»»

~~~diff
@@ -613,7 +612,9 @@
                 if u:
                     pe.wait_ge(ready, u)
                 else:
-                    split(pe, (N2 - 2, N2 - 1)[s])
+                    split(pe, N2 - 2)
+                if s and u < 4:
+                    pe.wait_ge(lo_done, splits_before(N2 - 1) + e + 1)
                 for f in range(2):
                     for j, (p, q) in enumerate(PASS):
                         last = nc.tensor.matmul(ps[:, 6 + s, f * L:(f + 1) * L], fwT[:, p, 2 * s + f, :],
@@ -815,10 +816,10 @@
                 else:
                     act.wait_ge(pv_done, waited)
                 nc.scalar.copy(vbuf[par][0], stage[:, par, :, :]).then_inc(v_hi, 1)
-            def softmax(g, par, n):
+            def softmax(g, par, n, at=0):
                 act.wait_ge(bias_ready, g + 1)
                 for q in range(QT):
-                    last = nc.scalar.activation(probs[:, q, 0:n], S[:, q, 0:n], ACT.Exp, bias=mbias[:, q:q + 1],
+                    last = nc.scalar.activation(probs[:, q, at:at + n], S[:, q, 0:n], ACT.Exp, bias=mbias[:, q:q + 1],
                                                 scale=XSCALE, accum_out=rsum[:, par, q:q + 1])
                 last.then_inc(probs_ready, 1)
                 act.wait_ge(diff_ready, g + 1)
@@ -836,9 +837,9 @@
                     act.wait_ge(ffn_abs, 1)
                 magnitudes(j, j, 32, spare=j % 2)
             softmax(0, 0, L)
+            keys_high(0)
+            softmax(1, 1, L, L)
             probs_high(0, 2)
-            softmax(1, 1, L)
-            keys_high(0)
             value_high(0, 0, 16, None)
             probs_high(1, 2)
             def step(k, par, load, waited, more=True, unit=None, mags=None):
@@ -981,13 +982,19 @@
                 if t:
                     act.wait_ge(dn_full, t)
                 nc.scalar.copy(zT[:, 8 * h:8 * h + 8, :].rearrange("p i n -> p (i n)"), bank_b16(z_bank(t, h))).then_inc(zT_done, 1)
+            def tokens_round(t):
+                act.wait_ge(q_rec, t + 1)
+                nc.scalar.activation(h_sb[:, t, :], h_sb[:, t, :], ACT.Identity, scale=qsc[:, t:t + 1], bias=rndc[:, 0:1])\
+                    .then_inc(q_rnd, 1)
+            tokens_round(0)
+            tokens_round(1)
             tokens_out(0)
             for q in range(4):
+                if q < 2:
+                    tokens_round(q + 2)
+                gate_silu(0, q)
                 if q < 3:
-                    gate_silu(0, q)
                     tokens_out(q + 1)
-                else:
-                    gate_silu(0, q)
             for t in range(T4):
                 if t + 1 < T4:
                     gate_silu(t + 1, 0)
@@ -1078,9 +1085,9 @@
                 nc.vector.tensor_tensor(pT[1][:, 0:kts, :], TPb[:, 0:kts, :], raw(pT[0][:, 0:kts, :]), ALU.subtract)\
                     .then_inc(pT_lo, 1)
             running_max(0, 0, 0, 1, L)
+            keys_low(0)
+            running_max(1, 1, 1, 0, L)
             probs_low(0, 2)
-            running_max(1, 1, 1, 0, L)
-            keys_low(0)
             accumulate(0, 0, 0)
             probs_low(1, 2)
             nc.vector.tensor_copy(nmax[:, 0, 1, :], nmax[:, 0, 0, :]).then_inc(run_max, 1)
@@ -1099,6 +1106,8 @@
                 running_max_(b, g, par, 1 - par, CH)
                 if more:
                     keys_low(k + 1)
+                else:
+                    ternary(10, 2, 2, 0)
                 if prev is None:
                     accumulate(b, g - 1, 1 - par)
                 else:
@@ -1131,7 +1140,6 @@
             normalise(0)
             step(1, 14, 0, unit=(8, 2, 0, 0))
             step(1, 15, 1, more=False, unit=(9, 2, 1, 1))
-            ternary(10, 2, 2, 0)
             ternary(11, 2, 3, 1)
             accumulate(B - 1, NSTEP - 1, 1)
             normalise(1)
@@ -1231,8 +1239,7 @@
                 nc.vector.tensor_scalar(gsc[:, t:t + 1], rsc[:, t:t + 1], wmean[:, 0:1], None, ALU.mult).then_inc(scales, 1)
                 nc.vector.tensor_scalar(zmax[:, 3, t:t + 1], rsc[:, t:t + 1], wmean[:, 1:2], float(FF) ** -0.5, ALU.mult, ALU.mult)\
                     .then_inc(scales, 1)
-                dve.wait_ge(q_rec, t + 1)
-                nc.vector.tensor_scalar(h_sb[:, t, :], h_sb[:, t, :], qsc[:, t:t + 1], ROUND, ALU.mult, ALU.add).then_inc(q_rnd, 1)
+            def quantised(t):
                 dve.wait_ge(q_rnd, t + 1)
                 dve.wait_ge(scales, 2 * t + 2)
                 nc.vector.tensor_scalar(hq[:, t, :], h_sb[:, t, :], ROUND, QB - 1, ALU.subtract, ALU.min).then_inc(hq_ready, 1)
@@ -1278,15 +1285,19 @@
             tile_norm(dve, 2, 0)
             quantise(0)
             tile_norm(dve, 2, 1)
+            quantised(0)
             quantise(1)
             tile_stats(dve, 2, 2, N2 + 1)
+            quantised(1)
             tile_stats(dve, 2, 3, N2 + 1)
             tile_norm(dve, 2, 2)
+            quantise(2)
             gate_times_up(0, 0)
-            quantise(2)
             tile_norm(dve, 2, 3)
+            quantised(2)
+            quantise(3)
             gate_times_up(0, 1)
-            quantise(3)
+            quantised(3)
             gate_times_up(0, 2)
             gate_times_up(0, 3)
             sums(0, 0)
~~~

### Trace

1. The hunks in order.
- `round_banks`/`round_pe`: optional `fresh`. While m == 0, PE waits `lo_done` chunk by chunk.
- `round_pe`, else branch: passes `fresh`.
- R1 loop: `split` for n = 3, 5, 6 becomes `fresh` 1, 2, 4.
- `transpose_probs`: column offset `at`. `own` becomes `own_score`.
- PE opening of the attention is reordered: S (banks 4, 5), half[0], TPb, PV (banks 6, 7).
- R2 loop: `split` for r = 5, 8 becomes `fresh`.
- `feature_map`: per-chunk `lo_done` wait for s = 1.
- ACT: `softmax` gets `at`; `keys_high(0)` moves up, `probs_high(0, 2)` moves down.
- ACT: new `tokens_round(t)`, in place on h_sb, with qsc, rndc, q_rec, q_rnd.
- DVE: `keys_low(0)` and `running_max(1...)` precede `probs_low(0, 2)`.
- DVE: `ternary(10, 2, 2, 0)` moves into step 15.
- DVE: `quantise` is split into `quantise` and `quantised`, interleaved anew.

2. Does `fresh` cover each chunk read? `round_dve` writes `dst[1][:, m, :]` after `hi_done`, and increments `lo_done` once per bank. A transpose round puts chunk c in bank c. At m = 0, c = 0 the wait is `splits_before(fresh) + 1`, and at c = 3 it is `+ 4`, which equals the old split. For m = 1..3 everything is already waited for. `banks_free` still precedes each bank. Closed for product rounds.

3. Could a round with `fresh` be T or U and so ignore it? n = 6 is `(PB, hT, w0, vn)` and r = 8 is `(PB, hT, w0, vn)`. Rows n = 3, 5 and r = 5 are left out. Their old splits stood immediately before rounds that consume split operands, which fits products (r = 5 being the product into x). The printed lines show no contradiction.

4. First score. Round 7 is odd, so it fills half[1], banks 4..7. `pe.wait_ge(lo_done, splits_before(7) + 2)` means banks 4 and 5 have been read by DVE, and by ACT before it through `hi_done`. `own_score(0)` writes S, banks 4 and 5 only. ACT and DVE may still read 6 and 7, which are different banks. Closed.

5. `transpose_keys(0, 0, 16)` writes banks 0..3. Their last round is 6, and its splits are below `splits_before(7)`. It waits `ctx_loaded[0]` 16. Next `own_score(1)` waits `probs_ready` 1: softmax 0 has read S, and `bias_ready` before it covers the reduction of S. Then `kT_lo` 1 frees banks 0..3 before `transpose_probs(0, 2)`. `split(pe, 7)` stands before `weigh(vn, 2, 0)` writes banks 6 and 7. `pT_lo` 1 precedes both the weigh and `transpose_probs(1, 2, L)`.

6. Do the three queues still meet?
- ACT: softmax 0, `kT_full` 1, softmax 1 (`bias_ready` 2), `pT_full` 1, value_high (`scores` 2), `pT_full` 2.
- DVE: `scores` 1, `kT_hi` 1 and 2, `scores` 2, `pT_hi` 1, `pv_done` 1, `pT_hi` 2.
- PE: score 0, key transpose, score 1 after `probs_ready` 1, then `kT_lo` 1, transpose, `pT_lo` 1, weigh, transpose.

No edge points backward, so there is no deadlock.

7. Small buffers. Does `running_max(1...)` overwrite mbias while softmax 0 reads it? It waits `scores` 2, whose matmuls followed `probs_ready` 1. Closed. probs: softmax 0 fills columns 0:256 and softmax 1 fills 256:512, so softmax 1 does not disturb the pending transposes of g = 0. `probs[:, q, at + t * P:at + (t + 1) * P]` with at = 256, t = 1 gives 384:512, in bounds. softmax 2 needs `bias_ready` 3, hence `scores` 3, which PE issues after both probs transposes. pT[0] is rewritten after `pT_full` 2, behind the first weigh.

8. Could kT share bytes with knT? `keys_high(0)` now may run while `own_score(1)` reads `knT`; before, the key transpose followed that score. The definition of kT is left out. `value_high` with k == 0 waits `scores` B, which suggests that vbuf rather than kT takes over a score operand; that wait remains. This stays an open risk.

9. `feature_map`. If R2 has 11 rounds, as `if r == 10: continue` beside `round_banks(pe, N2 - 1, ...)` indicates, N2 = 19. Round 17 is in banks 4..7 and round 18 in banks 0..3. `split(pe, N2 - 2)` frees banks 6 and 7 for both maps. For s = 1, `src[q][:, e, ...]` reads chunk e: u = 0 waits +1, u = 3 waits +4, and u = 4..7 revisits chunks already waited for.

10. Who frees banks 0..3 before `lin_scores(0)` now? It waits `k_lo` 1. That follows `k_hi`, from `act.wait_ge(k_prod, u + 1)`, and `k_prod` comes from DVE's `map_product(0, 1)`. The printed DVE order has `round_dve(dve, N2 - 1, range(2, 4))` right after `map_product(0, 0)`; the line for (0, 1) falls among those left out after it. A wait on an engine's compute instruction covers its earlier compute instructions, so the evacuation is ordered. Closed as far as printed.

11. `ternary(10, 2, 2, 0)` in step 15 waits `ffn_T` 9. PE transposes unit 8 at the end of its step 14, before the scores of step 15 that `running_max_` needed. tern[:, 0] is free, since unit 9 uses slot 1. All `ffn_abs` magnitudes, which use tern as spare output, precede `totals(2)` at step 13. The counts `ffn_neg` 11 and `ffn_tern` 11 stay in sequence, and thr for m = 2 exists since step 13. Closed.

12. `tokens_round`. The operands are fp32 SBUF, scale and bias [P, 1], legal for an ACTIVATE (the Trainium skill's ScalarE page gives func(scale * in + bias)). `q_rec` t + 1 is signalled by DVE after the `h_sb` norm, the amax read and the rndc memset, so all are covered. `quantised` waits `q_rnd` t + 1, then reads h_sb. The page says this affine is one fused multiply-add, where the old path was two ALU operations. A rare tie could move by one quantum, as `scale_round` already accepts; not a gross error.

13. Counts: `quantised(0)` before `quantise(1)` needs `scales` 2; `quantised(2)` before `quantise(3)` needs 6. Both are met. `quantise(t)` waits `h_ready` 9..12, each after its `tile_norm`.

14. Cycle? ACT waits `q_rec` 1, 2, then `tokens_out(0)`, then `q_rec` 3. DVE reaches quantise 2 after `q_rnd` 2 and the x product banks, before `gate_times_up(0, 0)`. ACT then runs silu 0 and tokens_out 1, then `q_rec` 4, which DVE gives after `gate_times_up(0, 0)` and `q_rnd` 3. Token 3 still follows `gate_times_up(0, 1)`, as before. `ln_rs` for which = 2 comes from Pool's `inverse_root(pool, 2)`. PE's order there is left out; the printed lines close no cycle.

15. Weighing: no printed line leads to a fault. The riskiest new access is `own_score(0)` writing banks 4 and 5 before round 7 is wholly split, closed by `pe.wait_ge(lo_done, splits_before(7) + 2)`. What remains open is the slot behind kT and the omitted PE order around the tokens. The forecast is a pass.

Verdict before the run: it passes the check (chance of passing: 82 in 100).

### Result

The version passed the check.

««

Directions for this task:
All lines of the records above that carry the word "moves" should be listed.

Result for this task:
- ACT: `softmax` gets `at`; `keys_high(0)` moves up, `probs_high(0, 2)` moves down.
- DVE: `ternary(10, 2, 2, 0)` moves into step 15.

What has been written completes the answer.